Entre le FFS et son ex-premier secrétaire national, le divorce est désormais consommé. La cause ? Karim Tabbou s’explique : «Nous ne voulons pas mener des batailles d’arrière- garde et de lutte d’appareils. Nous sommes engagés à mener le combat pour la démocratie dans le respect absolu des valeurs éthiques.» Et d’ajouter : «Nous voulons réhabiliter et restaurer l’ordre éthique, moral et intellectuel. Nous voulons poursuivre cet exercice de pédagogie politique, mobilisation citoyenne et luttes démocratiques en mesure de construire une conscience politique nationale.» Karim Tabbou a fait cette sortie médiatique lors d’une rencontre- déjeuner à Alger, en présence de cadres et élus du parti au niveau des APC et de l’APW. Pour appuyer ses propos, celui qui a assuré durant deux mandats le poste de premier secrétaire national du FFS a rendu publique une déclaration dans laquelle il dira d’emblée : «Nous n’avons jamais souhaité nous retrouver dans cette radicalité vis-à-vis de notre ancien parti et de nos anciens camarades de lutte.» «Les contorsions et les déviations par lesquelles l’équipe dirigeante actuelle veut soumettre le parti à la logique totalitaire du pouvoir ne nous laissent guère le choix sur les décisions à prendre», dira-t-il, en déclarant sur un ton ferme : «On ne reconnaît plus le FFS. Il s’est rangé du côté du pouvoir.»
«Nous refusons de devenir des otages»
Se considérant comme un député populaire et non partisan, rejetant ainsi et implicitement la demande faite par l’actuel premier secrétaire national Ali Laskri de remettre son mandat parlementaire, Karim Tabbou a indiqué à ses interlocuteurs qu’«aujourd’hui comme hier, nous refusons de devenir les otages des luttes d’appareils et de clans». «Nous exigeons notre liberté d’action politique. Nous faisons de l’impératif démocratique et républicain, un credo avec tout ce qu’il y a à accomplir pour le changement pacifique et radical», explique-t-il. Karim Tabbou pointe un doigt accusateur vers l’actuelle direction nationale du FFS. Selon lui, cette dernière a dévié de la ligne du parti. «Nous avons été des militants sincères dans un parti nourri à la sève du 1er Novembre 1954 et des principes du Congrès de la Soummam. Un parti qui a dit non à la gestion clanique, non à la politique des coups de force et non à la confiscation de la souveraineté populaire.» Et d’ajouter : «Le système s’emploie à élargir sa clientèle et à trouver des alliés “de marque” pour briser toute velléité de changement et ainsi assurer son maintien et sa domination.
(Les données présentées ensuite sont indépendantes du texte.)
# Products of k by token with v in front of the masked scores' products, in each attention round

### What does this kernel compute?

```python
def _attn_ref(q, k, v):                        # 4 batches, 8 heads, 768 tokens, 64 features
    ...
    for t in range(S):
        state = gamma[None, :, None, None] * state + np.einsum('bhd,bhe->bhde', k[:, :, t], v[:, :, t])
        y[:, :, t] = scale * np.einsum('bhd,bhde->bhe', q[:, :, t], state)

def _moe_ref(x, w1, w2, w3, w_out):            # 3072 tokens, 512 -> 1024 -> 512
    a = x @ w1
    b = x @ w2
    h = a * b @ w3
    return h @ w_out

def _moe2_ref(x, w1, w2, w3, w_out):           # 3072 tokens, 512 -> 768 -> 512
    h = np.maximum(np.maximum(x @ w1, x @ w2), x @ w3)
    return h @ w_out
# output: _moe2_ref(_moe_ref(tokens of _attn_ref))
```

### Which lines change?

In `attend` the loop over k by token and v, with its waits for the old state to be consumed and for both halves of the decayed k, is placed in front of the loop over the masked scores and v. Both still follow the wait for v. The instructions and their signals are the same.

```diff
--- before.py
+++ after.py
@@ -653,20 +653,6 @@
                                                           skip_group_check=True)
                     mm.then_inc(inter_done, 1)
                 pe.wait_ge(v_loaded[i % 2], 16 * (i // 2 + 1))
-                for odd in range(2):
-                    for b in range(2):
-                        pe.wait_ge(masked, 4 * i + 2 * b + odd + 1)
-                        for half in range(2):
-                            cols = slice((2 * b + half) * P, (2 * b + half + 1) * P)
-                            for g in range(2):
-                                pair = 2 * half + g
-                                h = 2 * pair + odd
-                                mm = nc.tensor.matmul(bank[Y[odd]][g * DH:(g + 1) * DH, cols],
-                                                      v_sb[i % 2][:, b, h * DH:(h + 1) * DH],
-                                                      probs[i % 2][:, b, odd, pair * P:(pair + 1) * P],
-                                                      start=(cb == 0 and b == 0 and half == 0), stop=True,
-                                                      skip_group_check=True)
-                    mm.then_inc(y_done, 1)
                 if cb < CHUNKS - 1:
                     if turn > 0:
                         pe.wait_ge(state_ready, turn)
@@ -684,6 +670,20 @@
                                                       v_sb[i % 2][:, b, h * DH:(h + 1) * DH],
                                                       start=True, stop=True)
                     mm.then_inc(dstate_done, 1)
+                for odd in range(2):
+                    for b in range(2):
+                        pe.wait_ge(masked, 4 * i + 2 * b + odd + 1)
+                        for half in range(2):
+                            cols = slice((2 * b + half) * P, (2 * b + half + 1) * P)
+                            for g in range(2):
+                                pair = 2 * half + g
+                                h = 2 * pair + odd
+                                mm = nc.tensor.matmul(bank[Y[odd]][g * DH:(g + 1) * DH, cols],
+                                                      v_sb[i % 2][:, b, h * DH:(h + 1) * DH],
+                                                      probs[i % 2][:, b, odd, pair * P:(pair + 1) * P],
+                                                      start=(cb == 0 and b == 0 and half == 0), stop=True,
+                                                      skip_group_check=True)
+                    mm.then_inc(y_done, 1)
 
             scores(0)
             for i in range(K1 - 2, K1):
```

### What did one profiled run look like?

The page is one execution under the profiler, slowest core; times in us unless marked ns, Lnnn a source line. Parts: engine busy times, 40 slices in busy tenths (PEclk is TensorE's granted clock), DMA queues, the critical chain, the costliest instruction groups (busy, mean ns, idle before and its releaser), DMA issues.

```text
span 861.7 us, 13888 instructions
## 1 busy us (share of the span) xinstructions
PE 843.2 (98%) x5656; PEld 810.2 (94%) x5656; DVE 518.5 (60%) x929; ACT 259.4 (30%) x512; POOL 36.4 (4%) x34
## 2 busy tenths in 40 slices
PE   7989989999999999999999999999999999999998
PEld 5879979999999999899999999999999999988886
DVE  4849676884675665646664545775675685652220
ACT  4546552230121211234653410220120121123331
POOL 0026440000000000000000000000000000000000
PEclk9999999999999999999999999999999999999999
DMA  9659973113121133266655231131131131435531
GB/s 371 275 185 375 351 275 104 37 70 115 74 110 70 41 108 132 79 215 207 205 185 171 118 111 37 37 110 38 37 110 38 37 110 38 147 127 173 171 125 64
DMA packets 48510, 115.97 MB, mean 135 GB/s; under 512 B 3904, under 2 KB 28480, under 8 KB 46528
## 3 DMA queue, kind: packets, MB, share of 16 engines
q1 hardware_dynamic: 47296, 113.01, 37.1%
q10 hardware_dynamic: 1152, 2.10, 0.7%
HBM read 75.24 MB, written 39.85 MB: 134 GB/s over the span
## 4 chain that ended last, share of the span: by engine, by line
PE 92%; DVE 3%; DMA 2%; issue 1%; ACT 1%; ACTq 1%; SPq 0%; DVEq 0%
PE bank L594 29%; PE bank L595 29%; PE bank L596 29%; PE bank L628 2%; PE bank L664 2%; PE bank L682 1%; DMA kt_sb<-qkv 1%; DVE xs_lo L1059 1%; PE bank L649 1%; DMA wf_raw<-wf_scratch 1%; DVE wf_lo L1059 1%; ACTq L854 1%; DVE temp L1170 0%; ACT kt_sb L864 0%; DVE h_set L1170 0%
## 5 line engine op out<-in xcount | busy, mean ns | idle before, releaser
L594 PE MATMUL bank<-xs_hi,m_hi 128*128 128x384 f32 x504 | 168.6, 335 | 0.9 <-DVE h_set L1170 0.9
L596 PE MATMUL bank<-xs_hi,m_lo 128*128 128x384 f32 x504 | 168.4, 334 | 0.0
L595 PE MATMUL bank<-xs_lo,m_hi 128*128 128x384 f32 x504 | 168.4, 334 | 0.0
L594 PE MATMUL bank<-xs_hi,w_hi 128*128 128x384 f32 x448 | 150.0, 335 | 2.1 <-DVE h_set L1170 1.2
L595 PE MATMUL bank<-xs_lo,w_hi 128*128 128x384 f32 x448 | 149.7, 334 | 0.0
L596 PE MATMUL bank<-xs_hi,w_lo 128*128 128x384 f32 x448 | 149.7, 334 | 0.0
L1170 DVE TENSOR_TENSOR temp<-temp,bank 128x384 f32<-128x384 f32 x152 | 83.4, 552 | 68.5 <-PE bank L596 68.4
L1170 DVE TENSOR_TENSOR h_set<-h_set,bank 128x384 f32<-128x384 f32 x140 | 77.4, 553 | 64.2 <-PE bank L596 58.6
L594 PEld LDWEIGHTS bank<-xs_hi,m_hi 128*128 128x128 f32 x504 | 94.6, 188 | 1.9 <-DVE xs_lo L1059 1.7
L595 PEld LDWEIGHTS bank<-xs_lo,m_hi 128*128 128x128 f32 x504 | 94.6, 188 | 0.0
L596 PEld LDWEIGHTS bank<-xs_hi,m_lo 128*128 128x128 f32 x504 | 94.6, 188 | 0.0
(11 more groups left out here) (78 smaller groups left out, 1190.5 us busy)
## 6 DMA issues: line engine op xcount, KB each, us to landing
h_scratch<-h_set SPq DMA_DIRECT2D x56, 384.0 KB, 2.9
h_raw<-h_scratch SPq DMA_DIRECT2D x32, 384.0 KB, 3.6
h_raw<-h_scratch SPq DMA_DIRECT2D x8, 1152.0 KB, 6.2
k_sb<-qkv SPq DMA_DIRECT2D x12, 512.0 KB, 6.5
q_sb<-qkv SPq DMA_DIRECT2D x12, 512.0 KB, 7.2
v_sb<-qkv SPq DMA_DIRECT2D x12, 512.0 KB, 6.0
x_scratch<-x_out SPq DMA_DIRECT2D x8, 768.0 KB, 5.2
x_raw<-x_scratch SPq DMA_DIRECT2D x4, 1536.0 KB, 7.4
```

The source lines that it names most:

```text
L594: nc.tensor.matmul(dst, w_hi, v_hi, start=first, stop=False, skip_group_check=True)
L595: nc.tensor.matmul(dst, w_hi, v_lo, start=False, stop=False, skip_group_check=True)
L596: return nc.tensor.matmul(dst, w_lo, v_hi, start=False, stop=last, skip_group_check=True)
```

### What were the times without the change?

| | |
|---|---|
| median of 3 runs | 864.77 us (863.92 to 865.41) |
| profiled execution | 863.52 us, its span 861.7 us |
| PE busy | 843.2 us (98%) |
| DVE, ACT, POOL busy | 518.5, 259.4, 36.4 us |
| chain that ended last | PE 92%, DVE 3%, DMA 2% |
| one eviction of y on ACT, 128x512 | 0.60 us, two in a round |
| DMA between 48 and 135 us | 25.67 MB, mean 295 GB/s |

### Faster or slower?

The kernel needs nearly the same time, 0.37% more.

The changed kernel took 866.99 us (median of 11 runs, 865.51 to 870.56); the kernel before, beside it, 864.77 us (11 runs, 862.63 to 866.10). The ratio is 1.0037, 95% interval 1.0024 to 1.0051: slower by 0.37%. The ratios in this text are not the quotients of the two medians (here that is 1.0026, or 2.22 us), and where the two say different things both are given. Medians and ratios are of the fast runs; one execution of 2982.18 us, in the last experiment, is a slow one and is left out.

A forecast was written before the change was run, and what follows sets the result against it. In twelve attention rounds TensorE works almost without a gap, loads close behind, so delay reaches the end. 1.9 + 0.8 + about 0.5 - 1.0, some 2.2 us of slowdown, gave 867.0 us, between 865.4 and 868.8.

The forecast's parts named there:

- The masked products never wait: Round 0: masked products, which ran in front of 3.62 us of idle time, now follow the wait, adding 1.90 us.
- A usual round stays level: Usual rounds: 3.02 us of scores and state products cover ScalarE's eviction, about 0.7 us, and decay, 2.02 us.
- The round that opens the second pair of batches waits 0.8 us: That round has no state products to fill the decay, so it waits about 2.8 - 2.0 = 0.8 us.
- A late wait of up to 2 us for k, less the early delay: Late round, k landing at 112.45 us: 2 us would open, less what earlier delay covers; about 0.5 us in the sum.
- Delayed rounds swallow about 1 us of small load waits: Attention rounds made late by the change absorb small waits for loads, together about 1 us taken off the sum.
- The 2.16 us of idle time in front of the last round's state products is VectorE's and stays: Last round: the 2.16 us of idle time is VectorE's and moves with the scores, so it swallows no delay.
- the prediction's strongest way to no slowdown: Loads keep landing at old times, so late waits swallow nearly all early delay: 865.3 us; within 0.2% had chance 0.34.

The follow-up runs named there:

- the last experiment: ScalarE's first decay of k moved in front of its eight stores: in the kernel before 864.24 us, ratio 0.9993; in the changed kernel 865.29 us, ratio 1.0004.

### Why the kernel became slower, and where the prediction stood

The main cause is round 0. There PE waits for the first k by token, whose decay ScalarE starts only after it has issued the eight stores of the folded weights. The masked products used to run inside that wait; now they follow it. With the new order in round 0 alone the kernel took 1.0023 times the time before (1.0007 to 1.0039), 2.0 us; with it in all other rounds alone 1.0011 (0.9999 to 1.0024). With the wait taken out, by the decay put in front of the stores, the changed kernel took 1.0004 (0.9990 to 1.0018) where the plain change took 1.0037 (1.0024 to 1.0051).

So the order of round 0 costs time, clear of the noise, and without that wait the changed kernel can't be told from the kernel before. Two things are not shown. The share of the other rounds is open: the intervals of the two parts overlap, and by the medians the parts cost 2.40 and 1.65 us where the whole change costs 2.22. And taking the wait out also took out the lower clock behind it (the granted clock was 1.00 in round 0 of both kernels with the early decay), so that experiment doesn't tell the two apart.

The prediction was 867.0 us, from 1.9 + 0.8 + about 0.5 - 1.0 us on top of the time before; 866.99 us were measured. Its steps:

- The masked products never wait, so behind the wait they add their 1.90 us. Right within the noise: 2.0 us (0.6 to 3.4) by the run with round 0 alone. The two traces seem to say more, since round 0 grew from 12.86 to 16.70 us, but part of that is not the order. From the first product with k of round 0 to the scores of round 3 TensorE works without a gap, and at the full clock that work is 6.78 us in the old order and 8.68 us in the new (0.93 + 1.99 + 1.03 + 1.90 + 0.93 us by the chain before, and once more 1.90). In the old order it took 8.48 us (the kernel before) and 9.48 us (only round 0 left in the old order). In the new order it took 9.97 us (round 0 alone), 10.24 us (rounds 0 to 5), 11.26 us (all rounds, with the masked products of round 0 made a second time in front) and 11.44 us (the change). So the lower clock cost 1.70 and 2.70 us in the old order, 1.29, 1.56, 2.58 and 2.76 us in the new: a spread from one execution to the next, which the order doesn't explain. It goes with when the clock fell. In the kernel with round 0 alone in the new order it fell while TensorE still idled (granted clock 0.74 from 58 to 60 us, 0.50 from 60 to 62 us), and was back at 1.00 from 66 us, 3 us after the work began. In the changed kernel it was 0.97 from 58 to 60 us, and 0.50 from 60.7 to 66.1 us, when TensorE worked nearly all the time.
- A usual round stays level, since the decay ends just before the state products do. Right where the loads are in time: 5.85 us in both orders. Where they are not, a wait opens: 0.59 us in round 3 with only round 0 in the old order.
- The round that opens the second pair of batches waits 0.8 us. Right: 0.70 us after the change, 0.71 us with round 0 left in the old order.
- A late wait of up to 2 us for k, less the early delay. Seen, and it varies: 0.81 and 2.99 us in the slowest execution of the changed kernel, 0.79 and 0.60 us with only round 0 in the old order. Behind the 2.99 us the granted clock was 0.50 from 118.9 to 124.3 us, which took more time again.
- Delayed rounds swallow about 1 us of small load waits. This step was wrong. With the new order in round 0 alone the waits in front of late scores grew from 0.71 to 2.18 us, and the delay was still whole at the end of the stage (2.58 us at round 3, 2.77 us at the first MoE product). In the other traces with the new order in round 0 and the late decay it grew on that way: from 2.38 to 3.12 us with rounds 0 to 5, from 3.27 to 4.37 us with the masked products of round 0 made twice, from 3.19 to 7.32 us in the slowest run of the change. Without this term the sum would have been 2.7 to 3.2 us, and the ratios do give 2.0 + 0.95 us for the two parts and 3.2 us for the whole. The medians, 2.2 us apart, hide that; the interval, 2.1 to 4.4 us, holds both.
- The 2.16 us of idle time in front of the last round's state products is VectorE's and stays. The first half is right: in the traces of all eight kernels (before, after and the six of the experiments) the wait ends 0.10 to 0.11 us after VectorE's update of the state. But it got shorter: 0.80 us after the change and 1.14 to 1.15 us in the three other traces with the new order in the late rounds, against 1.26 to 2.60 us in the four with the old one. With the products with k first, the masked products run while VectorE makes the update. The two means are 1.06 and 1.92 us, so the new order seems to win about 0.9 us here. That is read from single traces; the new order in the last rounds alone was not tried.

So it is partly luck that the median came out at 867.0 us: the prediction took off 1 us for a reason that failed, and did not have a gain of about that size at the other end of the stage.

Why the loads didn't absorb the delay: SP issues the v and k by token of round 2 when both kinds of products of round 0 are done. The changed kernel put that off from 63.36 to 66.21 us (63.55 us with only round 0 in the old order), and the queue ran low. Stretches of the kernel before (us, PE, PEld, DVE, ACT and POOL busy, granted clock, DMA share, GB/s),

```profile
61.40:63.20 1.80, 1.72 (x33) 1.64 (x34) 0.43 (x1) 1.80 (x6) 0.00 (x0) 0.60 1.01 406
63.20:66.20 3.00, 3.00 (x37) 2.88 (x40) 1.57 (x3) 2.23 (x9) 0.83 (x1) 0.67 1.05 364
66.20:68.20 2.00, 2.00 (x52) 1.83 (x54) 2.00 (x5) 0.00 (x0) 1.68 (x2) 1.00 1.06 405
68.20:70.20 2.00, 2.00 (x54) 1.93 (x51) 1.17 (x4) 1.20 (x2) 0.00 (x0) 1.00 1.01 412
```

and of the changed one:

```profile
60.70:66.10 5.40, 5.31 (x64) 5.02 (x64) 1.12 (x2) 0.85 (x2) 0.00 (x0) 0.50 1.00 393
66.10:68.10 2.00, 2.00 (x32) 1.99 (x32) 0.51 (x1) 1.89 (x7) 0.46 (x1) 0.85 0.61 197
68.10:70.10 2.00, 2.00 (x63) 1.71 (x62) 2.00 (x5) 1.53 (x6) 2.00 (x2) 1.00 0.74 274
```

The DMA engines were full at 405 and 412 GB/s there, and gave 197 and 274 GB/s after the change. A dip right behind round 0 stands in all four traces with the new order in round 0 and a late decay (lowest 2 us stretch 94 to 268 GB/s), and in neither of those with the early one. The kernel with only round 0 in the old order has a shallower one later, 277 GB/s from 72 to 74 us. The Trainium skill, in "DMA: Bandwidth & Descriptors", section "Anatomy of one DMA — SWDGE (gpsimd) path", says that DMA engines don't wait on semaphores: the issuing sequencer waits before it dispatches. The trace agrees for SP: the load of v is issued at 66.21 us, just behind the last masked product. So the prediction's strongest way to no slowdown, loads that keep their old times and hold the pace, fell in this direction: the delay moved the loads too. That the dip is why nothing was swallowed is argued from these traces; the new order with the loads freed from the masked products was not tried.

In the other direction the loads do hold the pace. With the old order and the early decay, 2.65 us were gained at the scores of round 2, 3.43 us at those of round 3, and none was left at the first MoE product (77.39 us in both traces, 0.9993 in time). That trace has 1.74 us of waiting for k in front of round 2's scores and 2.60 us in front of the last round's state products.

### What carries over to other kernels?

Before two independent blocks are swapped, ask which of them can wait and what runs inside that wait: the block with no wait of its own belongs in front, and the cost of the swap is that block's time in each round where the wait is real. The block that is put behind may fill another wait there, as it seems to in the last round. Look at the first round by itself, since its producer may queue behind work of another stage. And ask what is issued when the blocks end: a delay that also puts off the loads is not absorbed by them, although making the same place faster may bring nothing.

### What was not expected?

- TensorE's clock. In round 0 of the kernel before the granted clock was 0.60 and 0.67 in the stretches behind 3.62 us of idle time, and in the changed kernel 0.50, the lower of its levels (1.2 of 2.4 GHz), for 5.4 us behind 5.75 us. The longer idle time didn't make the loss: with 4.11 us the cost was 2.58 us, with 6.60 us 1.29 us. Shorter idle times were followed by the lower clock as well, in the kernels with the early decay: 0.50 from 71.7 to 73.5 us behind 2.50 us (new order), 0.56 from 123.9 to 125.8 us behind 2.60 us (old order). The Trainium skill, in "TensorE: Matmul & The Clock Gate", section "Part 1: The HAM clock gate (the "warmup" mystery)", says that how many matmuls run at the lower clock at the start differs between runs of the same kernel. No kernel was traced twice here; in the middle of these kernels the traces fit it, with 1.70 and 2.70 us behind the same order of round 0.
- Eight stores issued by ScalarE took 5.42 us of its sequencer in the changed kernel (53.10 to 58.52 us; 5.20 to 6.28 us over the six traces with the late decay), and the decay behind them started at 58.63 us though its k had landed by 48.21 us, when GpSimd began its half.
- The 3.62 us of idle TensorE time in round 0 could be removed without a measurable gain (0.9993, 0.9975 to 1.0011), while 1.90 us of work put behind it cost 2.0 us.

Ni la participation aux dernières législatives ni les promesses de réformes n’ont réussi à faire changer le pouvoir dans ses habitudes maffieuses et scabreuses, encore moins rétablir la confiance du peuple vis-vis des institutions.» L’ex-premier secrétaire national du FFS a dressé un tableau noir de la situation socio-économique du pays. Karim Tabbou dira que «malgré la manne financière, le pays s’enfonce dans le sous-développement et s’affaisse sous une gestion gangrénée par la corruption. Les fléaux qui ravagent notre société se poursuivent autrement sur une cadence plus accélérée outre la recrudescence du terrorisme, la harga, le suicide, le chômage et la prostitution continuent de plomber, de démoraliser, de déstructurer et de démobiliser notre jeunesse». Enfin, il conclut son intervention en indiquant que «construire une Algérie libre et heureuse, n’est ni un slogan ni une chimère. C’est un projet. Une ambition ».